Appel à contributions

Géo-Regards, numéro 17

Géographie du droit

Numéro spécial édité par Jean Ruegg, Mathis Stock et Maurice Yip
(Institut de géographie et durabilité, Faculté des géosciences et de l’environnement, Université de Lausanne)

Après plus d’une dizaine d’année d’efforts productifs pour établir « la géographie du droit » dans la géographie francophone (Forest 2009 ; Melé 2009 ; Bony & Mellac, 2020), ce numéro spécial de Géo-Regards vise à fournir une première évaluation de ses contributions, de ses terrains de prédilection, de ses forces, des enjeux auxquels elle est confrontée et de ses perspectives. Il s’agit notamment d’explorer le potentiel de la géographie du droit pour interroger la spatialité et les façons dont nous la comprenons. L’objectif de ce numéro spécial est d’aller au-delà de la production de l’espace par le droit pour questionner la spatialité du droit afin de tenir compte également de la manière dont les spécialistes du droit se représentent le territoire lorsqu’ils conçoivent les lois et/ou les mettent en œuvre (Benda-Beckmann et al. 2009).
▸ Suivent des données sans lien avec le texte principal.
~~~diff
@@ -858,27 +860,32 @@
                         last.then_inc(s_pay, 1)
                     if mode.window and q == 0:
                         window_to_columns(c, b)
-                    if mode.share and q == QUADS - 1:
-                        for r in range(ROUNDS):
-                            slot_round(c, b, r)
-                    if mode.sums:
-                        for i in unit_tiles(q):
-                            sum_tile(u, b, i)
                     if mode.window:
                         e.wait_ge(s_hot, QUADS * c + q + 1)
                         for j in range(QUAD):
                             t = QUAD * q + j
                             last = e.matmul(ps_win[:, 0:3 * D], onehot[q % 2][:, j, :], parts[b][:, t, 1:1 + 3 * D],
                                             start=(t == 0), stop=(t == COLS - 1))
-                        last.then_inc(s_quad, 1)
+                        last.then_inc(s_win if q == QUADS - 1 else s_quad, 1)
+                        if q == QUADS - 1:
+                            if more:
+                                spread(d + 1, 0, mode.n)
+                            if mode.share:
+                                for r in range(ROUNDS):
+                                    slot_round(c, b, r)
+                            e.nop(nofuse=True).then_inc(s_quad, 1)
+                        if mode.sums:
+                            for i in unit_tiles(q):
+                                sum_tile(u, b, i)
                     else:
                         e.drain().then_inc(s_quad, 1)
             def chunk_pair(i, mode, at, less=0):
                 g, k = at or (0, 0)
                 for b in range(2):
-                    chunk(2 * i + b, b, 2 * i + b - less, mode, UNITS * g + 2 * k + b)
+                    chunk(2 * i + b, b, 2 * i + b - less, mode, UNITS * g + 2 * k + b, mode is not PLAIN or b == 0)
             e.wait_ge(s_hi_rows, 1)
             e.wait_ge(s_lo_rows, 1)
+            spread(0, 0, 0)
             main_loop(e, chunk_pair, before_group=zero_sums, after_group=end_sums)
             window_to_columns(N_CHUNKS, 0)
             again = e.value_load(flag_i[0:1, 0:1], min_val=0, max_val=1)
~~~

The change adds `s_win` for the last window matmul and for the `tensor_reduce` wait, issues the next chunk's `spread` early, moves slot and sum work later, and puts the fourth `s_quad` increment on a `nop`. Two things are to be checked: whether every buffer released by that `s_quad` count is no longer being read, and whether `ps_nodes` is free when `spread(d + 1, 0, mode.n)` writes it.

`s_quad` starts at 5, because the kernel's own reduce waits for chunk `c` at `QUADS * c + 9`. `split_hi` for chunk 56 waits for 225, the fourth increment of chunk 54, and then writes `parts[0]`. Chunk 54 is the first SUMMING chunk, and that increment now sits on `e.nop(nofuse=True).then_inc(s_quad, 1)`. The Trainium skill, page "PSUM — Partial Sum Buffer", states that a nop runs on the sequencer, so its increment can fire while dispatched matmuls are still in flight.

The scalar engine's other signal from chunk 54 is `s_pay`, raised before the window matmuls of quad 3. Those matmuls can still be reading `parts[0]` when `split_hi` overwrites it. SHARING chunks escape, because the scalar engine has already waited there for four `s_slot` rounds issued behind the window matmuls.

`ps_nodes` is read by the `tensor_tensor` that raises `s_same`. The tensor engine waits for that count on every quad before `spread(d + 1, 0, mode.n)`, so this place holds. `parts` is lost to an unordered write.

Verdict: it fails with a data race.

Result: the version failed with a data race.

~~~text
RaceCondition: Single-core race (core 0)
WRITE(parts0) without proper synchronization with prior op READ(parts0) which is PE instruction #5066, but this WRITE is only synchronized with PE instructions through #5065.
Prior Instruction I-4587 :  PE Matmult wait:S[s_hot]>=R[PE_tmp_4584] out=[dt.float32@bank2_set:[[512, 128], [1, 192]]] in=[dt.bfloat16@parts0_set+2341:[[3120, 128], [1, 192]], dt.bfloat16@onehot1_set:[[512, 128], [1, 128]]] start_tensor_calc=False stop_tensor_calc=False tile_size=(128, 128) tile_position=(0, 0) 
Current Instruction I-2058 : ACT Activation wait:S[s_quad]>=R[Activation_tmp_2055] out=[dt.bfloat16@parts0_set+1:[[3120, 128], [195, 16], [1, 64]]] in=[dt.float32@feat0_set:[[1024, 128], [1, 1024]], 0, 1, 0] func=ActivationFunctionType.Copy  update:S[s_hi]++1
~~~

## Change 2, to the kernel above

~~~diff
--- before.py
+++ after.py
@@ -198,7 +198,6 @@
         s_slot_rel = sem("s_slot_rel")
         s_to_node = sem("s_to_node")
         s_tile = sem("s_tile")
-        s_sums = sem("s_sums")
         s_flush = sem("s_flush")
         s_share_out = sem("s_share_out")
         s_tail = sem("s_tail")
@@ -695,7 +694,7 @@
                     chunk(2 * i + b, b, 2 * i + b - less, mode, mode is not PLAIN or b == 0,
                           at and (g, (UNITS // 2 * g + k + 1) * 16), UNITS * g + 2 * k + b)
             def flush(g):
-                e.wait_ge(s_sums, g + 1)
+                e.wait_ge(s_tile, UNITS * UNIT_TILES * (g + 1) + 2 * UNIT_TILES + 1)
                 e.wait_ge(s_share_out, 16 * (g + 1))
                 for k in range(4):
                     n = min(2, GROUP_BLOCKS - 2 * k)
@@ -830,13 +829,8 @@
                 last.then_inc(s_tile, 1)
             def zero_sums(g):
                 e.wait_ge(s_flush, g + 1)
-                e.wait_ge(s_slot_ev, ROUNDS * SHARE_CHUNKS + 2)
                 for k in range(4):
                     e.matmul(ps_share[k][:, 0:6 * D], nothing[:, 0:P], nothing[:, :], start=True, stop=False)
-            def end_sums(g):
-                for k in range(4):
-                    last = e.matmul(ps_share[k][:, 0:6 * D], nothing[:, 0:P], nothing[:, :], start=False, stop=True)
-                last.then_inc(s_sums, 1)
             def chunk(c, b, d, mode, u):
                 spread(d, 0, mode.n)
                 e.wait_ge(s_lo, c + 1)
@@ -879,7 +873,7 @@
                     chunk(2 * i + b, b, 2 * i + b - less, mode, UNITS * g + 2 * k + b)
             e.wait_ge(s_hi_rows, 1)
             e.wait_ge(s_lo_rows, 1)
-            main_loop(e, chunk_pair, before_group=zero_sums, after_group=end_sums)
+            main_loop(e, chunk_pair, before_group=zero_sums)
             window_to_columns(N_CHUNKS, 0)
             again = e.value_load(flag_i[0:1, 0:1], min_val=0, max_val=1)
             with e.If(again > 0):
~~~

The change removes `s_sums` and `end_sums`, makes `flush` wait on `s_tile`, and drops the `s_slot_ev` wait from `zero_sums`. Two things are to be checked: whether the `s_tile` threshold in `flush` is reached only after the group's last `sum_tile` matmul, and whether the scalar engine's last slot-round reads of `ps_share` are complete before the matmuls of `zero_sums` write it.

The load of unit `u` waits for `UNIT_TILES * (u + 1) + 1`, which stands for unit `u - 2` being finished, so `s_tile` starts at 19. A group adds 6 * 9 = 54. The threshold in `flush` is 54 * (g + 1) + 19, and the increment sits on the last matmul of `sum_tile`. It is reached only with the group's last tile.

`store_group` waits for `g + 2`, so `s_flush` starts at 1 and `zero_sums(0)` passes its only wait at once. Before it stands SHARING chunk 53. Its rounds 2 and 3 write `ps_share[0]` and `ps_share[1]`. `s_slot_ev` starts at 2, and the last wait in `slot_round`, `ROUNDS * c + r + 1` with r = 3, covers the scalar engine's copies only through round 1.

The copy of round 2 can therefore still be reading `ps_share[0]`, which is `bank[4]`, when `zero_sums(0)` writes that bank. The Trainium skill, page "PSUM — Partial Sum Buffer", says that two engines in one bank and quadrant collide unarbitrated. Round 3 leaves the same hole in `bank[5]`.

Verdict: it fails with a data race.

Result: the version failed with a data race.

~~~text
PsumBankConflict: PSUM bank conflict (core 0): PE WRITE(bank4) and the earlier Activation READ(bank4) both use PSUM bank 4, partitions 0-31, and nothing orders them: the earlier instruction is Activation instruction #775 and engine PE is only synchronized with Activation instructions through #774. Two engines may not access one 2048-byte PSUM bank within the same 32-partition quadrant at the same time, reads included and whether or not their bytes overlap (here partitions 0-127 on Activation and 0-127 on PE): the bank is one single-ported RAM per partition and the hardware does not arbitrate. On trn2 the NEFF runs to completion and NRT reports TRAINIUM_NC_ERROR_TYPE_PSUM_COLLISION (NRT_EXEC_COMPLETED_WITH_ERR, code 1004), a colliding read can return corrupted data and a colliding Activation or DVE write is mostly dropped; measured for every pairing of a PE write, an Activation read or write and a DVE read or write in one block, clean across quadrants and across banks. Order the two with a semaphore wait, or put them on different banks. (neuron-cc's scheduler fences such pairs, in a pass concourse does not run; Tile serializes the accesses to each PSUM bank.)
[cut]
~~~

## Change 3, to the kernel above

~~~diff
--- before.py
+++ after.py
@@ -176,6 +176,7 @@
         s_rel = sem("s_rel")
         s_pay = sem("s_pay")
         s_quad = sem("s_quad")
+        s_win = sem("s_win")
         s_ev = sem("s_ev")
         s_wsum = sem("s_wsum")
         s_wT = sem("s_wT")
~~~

Depuis son émergence, la géographie du droit s’est concentrée d’abord sur l’intersection entre le droit et l’espace, puis entre le droit et la spatialité (droit/légalité ; espace/spatialité). Le splicing de Blomley (2003), la nomosphère de Delaney (2004), les lawscapes de Philippopoulos-Mihalopoulos (2007), les chronotopes du droit de Valverde (2015), les détectives géo-légaux de Bennett et Layard (2015), la géolégalité féministe de Brickell et Cuomo (2019) et la géographicité du droit de Stock (2020) sont quelques exemples des conceptualisations d’une telle intersection qui inspire également des approches méthodologiques (Bony & Mellac 2020 ; Brickell et al. 2021). En ce sens, il s’agit moins de promouvoir une « géographie du droit » produite par des géographes seulement que d’inviter à un débat interdisciplinaire intégrant les études juridiques ayant amorcé un « tournant spatial » (voir Zick, 2006 ; Braverman, 2014 ; Siehr, 2016 ; Stock, 2021).

En effet, la recherche en cours dans le domaine de la géographie du droit est interdisciplinaire. Son origine intellectuelle, son développement et ses préoccupations chevauchent d’autres champs d’études, notamment les études socio-juridiques et l’anthropologie juridique. La prise en compte du « tournant spatial » est donc essentielle dans cette conceptualisation renouvelée de l’intersection entre droit et spatialité (Philippopoulos-Mihalopoulos, 2011).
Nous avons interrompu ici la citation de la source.